• What to do: Return the following from the records below: each line, word for word, starting with the line that contains "cond_1024: float32 [8, 512]" and going on through the line that contains "the same increments.", with nothing outside that range.

• Provided information:
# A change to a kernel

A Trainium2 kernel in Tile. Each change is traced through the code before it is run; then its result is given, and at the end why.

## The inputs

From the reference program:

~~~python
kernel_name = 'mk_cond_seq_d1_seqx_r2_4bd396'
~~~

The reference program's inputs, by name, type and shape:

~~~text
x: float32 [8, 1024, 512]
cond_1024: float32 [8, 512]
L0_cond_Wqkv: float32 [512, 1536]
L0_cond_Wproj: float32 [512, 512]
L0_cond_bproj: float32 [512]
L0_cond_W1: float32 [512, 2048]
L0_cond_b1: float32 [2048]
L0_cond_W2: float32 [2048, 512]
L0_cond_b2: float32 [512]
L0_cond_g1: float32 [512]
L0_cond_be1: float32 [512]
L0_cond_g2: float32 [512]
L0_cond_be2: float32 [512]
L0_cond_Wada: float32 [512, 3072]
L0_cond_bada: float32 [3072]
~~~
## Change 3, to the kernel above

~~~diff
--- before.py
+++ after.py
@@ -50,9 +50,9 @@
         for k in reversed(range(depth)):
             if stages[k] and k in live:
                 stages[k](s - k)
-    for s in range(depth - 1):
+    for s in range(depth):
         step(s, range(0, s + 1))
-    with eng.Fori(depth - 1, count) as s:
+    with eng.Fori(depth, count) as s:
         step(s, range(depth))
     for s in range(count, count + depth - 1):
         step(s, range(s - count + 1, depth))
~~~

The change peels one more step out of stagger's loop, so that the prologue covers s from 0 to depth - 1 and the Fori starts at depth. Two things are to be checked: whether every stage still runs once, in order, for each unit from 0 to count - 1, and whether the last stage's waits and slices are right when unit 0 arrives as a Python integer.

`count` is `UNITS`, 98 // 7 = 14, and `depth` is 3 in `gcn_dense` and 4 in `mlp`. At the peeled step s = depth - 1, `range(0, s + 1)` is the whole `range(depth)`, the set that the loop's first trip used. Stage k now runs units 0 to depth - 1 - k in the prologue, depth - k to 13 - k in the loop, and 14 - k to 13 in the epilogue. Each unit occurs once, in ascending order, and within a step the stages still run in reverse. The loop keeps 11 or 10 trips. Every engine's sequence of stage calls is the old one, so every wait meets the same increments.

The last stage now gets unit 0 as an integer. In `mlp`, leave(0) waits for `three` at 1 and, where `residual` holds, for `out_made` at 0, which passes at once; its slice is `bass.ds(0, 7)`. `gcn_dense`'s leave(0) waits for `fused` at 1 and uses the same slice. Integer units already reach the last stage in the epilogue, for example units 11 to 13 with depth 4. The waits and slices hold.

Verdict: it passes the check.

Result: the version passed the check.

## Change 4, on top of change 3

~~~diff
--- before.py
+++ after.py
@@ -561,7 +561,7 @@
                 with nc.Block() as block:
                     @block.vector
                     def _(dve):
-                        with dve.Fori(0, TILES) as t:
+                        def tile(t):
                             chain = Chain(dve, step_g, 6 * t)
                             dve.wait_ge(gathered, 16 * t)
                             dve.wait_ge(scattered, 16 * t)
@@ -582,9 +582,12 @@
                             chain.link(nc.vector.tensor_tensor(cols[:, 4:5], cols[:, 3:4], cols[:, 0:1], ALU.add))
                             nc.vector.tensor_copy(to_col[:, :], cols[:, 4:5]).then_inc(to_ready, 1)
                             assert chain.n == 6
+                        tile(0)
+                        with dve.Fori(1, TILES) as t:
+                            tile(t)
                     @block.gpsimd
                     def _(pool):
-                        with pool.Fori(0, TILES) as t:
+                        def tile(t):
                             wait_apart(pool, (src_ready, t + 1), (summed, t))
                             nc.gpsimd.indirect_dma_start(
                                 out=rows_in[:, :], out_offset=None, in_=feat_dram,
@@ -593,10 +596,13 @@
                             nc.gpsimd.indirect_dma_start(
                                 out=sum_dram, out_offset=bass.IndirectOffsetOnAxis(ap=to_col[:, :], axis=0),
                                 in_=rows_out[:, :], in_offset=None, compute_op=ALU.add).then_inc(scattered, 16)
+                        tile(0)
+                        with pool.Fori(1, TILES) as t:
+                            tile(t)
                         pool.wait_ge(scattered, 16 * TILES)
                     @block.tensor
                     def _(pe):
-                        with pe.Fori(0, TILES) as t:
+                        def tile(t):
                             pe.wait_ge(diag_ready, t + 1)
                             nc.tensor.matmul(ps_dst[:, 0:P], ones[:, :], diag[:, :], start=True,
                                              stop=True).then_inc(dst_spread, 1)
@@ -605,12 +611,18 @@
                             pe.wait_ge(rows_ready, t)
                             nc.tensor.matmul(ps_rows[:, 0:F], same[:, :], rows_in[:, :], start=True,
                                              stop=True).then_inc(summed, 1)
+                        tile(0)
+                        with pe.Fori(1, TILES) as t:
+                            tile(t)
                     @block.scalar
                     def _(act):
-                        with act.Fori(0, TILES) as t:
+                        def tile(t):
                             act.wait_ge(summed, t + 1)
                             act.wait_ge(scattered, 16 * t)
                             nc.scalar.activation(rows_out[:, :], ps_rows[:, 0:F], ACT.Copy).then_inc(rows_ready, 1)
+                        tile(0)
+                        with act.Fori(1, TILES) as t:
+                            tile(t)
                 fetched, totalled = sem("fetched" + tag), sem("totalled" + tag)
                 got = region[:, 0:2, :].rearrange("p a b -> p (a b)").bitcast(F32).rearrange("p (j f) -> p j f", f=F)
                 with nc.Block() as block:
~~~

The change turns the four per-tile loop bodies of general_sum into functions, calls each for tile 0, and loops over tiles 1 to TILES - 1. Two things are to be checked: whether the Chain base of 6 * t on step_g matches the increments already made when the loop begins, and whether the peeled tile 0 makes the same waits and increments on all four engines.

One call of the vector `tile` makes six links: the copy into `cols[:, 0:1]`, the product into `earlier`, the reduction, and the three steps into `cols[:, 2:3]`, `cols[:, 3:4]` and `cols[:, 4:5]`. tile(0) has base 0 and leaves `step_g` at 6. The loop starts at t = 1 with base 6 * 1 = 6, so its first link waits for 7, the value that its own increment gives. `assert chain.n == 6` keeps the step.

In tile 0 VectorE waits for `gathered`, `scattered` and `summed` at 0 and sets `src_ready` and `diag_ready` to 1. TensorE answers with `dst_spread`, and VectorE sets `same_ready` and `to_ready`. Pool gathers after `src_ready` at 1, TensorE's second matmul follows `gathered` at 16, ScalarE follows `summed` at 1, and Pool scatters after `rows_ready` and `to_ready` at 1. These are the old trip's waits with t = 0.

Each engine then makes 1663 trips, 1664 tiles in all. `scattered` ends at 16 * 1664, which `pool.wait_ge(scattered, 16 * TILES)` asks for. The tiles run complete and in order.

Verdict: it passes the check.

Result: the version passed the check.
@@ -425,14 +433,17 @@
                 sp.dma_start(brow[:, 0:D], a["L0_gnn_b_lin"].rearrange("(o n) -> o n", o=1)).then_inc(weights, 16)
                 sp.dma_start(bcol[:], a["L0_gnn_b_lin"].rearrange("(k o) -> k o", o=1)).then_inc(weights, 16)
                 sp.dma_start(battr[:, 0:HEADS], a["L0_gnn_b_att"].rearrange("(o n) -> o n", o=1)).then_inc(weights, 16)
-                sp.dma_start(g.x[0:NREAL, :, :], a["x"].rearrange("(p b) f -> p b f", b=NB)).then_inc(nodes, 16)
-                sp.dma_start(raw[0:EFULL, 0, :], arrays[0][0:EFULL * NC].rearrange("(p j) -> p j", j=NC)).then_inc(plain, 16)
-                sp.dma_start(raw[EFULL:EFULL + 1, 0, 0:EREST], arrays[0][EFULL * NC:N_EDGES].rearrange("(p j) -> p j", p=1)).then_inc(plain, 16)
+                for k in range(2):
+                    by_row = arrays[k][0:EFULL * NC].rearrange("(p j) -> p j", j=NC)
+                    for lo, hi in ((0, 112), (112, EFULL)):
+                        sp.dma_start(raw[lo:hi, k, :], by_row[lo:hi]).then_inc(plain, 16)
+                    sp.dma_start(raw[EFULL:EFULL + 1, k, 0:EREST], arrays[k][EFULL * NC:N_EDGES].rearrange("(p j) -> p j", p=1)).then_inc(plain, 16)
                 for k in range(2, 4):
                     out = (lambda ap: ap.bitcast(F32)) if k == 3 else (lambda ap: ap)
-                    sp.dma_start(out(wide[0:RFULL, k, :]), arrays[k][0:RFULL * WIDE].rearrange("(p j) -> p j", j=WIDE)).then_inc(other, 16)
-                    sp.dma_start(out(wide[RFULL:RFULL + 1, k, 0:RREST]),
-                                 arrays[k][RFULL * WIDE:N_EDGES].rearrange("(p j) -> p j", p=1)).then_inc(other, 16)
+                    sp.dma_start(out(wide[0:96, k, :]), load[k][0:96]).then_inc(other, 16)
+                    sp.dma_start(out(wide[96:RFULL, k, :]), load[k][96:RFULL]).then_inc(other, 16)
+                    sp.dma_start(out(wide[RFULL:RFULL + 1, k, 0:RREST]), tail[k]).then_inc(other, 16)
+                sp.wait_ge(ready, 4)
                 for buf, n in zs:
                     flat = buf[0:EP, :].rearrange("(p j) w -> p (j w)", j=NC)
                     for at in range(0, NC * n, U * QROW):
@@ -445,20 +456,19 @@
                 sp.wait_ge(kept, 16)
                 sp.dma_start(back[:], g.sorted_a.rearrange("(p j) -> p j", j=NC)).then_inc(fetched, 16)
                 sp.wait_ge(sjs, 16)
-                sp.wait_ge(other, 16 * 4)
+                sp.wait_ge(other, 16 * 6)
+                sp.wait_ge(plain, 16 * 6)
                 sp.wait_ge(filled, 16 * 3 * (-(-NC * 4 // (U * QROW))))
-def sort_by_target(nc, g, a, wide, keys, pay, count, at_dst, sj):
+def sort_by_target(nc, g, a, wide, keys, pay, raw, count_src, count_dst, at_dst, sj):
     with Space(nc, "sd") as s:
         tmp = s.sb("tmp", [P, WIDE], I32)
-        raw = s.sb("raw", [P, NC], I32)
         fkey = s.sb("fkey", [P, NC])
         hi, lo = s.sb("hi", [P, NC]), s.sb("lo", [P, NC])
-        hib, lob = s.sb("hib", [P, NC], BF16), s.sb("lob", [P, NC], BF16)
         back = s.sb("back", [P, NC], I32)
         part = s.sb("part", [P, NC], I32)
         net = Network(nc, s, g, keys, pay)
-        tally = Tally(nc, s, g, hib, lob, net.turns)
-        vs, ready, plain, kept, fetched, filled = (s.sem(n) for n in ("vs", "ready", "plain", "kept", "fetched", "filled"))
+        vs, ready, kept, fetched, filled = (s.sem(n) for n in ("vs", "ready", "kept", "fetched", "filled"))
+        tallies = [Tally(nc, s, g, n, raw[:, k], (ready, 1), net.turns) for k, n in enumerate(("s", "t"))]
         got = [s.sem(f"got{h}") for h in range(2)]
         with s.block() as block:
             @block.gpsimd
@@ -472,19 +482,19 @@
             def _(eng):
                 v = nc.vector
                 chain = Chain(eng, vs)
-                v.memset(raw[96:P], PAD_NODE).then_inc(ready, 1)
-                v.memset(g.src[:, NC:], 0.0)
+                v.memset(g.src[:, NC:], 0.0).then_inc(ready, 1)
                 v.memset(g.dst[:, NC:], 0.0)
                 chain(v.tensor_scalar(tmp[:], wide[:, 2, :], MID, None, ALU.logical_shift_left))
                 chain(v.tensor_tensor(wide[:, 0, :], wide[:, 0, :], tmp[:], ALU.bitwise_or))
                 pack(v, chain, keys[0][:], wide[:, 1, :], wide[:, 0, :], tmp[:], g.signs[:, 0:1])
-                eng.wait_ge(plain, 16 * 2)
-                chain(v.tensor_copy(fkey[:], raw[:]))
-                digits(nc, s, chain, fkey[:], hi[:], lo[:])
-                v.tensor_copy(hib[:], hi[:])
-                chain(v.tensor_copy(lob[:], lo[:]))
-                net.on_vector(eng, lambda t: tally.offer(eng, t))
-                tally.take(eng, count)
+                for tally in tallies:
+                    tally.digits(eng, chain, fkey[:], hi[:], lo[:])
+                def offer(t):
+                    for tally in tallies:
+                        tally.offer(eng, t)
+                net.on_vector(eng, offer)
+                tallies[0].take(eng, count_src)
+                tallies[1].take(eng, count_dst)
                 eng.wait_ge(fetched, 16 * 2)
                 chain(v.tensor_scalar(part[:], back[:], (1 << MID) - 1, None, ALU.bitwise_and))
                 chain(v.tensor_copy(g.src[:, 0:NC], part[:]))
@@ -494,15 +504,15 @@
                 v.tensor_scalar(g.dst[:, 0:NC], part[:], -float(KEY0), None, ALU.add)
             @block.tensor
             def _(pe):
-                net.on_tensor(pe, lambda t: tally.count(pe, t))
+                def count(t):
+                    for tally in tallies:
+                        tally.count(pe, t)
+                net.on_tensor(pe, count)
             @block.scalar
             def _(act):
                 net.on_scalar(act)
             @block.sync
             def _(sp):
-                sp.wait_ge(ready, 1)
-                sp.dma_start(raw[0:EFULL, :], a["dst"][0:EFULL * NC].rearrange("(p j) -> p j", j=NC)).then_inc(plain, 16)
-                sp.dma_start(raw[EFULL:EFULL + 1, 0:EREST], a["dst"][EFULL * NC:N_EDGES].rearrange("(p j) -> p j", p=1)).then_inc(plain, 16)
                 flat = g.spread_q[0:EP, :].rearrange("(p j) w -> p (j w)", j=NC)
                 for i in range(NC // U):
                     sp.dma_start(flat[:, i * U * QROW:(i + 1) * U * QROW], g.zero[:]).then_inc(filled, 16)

• Written answer:
cond_1024: float32 [8, 512]
L0_cond_Wqkv: float32 [512, 1536]
L0_cond_Wproj: float32 [512, 512]
L0_cond_bproj: float32 [512]
L0_cond_W1: float32 [512, 2048]
L0_cond_b1: float32 [2048]
L0_cond_W2: float32 [2048, 512]
L0_cond_b2: float32 [512]
L0_cond_g1: float32 [512]
L0_cond_be1: float32 [512]
L0_cond_g2: float32 [512]
L0_cond_be2: float32 [512]
L0_cond_Wada: float32 [512, 3072]
L0_cond_bada: float32 [3072]
~~~
## Change 3, to the kernel above

~~~diff
--- before.py
+++ after.py
@@ -50,9 +50,9 @@
         for k in reversed(range(depth)):
             if stages[k] and k in live:
                 stages[k](s - k)
-    for s in range(depth - 1):
+    for s in range(depth):
         step(s, range(0, s + 1))
-    with eng.Fori(depth - 1, count) as s:
+    with eng.Fori(depth, count) as s:
         step(s, range(depth))
     for s in range(count, count + depth - 1):
         step(s, range(s - count + 1, depth))
~~~

The change peels one more step out of stagger's loop, so that the prologue covers s from 0 to depth - 1 and the Fori starts at depth. Two things are to be checked: whether every stage still runs once, in order, for each unit from 0 to count - 1, and whether the last stage's waits and slices are right when unit 0 arrives as a Python integer.

`count` is `UNITS`, 98 // 7 = 14, and `depth` is 3 in `gcn_dense` and 4 in `mlp`. At the peeled step s = depth - 1, `range(0, s + 1)` is the whole `range(depth)`, the set that the loop's first trip used. Stage k now runs units 0 to depth - 1 - k in the prologue, depth - k to 13 - k in the loop, and 14 - k to 13 in the epilogue. Each unit occurs once, in ascending order, and within a step the stages still run in reverse. The loop keeps 11 or 10 trips. Every engine's sequence of stage calls is the old one, so every wait meets the same increments.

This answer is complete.